The Franklin’s Tale  The Franklin is a wonderful character: this- worldly, no saint, but good and wise, an ideal landowner and citizen.  The story is marvelous: poignant, plausible in characterization. Depicts an ideal marriage, characterized by mutual sovereignty.

Dorigen & Arveragus  Arveragus vows never to exercise his authority against Dorigen’s will.  He will preserve his authority only in name, for the sake of his honor.  A synthesis of the dynamics of courtly love with the form of marriage.

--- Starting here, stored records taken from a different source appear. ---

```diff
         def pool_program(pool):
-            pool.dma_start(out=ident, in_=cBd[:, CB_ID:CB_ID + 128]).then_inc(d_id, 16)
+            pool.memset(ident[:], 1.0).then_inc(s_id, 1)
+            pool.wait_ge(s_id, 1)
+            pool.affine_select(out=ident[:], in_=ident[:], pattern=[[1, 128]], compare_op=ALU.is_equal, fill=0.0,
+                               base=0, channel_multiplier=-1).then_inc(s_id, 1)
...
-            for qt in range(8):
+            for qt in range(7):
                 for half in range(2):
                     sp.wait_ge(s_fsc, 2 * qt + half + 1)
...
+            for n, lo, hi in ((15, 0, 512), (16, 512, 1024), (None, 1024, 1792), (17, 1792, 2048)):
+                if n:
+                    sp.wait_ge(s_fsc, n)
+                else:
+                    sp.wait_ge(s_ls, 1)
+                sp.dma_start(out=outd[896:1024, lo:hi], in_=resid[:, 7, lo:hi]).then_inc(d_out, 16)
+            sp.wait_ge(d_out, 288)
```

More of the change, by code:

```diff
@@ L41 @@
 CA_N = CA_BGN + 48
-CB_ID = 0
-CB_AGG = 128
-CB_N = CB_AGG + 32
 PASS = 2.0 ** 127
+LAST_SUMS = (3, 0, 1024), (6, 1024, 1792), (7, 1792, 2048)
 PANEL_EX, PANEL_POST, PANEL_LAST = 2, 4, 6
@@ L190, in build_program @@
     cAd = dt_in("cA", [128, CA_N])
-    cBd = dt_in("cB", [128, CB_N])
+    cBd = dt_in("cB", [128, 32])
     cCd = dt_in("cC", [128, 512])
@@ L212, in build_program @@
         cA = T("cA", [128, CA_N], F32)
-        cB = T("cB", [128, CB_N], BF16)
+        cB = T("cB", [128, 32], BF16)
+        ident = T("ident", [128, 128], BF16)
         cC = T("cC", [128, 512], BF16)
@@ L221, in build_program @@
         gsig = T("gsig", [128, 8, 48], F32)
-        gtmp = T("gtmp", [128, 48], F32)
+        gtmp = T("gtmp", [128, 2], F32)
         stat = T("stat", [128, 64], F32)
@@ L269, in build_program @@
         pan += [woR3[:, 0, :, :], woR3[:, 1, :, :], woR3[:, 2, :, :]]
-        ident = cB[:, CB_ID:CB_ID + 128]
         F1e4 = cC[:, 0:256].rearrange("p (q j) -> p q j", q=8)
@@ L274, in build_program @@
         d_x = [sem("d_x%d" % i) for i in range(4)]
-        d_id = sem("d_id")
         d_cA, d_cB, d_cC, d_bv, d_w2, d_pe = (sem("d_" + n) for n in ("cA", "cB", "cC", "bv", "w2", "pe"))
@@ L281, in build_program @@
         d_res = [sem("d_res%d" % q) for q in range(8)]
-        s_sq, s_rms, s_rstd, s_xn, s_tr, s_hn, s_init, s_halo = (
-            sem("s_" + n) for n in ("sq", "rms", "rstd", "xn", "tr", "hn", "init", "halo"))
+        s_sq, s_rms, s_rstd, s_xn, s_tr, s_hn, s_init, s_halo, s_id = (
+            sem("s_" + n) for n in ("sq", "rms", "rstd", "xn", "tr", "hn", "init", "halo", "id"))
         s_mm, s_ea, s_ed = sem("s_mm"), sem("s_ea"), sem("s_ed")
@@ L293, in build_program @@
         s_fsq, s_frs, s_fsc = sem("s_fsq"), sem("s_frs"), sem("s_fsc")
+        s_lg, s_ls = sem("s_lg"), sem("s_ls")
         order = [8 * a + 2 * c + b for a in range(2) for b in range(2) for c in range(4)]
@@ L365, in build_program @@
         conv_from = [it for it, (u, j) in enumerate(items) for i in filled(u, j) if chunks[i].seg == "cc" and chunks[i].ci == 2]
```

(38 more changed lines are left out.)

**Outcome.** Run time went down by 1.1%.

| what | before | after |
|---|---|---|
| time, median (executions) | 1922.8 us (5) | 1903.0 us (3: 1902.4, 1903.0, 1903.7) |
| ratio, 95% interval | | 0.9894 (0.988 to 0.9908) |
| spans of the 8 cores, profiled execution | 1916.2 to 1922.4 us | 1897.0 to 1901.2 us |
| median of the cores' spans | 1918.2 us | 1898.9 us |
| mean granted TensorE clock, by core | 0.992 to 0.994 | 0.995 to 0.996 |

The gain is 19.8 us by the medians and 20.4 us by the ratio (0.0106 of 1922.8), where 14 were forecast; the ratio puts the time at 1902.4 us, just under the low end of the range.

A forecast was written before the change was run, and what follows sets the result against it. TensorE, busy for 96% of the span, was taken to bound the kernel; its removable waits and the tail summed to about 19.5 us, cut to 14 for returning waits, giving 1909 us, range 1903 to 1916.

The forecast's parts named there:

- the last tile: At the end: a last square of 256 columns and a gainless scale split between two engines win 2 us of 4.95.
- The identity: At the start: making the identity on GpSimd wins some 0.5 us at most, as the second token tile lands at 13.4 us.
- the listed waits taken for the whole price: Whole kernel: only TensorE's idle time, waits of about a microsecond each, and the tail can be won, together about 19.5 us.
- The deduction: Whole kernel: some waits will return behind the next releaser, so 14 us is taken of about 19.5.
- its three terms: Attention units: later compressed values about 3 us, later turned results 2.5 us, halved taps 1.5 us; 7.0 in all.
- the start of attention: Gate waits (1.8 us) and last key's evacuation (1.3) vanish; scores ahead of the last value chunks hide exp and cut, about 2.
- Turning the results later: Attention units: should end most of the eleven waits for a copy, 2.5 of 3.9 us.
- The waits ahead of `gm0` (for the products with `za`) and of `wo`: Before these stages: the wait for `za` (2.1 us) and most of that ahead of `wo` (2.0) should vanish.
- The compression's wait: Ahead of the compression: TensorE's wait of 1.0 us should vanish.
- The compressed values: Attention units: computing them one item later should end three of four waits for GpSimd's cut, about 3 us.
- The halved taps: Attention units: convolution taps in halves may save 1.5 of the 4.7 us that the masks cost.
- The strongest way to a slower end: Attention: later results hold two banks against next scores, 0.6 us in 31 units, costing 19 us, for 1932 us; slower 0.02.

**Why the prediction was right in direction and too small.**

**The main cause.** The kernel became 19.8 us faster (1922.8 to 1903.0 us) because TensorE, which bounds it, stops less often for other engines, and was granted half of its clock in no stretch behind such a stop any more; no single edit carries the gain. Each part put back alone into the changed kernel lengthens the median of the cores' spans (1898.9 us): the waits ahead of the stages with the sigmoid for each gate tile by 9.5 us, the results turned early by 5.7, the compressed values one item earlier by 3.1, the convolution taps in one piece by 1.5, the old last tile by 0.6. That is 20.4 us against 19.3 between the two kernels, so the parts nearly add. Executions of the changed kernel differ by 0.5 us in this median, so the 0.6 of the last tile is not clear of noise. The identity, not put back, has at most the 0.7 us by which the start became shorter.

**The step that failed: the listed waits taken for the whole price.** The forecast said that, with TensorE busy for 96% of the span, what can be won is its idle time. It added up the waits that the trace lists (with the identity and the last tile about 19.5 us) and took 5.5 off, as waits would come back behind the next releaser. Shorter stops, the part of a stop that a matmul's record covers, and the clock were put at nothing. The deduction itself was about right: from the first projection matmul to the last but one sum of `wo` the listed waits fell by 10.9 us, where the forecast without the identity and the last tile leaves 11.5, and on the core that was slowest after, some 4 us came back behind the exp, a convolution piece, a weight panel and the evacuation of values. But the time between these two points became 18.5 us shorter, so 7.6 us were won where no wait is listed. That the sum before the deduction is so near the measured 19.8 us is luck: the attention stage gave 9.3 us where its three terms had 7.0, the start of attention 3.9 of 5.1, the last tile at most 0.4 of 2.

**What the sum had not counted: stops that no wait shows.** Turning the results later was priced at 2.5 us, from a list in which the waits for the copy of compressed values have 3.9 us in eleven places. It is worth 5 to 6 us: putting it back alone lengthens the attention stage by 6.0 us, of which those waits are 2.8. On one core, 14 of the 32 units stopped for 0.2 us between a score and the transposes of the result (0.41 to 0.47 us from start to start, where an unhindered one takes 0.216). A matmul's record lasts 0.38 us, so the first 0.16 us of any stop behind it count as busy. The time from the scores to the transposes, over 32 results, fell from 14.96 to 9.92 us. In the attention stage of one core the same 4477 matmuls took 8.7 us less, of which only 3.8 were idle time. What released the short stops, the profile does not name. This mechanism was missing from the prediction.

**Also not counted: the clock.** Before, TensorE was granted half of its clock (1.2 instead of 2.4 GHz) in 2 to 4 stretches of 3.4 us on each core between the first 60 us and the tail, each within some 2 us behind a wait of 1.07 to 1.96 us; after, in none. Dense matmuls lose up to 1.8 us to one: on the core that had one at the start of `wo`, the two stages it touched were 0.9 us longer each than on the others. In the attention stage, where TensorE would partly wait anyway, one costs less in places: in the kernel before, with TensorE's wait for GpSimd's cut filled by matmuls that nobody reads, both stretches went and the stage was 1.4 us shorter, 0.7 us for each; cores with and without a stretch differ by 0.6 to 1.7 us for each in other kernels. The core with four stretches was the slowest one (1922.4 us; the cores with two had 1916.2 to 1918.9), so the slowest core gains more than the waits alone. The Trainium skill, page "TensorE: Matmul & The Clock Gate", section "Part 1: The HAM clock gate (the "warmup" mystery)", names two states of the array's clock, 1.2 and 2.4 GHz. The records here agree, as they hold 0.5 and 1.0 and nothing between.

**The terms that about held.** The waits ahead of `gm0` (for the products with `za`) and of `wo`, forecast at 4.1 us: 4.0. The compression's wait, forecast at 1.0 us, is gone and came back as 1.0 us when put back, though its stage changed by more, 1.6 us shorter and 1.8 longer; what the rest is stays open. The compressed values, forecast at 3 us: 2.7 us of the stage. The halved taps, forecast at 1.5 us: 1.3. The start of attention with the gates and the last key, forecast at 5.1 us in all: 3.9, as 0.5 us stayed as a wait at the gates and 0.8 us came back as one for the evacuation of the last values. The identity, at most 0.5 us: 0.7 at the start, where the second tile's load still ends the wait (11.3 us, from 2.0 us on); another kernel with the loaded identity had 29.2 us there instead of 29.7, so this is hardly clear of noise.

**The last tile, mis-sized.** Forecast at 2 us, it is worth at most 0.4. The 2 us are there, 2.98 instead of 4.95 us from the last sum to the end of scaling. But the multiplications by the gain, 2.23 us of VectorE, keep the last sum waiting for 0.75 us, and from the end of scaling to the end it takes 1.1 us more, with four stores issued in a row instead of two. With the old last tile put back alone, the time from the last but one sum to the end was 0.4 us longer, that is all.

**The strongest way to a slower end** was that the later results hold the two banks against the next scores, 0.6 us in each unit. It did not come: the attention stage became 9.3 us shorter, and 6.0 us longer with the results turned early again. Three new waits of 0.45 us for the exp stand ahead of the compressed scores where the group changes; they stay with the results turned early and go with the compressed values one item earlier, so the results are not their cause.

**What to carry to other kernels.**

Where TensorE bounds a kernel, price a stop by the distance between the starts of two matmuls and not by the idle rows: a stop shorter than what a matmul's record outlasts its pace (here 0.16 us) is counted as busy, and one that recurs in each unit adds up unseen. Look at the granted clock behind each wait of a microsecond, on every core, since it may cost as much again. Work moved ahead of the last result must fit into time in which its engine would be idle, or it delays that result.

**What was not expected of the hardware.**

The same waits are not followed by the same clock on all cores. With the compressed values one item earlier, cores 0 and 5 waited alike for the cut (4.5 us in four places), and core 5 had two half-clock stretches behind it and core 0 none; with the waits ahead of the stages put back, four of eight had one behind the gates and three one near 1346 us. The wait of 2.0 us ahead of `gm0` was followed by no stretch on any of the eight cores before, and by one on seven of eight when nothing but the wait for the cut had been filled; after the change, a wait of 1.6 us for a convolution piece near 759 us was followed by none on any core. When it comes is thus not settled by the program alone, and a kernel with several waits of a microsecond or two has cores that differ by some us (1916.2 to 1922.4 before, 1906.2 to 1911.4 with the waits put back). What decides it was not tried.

Similarities to Aristotle  The wife rightly exercises authority over all matters internal to the household. Only a foolish, tyrannical husband would seek to interfere with his wife’s legitimate authority, rooted in her natural aptitudes.  The husband’s role: generating income, managing the external relations of the household, including civic politics.

The Point of the Tale  “Lovers must be ready to obey one another, if they would long keep company.”  Ideally, we look for “lordship set in servitude.” This reflects Christ’s teaching that the greatest Christian is the servant of others.  Patience is the “conquering virtue”. True power is rooted in self-mastery.  The role of “nobleness” (code of honor) as a source of virtue.